Top of Dataset records

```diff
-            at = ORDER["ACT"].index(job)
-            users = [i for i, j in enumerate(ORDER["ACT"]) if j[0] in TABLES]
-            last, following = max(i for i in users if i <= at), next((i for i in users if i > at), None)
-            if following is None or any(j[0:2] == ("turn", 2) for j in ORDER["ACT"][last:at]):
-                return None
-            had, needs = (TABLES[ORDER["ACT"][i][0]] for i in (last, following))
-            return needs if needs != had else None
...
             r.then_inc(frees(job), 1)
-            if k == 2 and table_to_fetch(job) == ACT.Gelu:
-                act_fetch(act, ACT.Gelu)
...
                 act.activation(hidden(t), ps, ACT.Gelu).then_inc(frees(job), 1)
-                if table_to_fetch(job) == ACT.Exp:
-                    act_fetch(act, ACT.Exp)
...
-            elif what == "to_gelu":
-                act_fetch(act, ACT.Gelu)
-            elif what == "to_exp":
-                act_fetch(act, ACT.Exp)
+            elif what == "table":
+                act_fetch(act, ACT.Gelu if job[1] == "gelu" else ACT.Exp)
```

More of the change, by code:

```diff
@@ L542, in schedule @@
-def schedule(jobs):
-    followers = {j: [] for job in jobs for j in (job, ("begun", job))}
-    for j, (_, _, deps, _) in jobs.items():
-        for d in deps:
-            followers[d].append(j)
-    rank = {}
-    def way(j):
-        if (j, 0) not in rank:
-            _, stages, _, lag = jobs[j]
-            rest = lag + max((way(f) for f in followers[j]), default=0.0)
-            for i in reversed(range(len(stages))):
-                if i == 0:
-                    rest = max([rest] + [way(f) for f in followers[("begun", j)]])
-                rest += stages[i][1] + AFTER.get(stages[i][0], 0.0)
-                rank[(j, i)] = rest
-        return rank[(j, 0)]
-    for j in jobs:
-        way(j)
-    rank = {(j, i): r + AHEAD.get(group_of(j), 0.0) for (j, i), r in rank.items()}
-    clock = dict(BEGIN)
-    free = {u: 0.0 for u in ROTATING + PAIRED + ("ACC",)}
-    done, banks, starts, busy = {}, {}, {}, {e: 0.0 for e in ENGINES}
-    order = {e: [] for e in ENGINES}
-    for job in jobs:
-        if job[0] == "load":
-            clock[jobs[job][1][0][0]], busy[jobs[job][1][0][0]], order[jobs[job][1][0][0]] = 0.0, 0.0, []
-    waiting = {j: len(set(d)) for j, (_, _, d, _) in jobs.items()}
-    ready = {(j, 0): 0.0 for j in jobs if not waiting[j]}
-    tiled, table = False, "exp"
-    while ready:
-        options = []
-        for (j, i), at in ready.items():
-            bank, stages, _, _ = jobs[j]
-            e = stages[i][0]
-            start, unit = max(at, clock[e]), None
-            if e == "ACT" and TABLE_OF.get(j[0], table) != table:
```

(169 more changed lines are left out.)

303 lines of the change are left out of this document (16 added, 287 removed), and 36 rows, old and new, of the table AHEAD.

Bottom of Dataset records

State, as a number only, how many lines in the entries include "clock".

Answer for this exercise: 3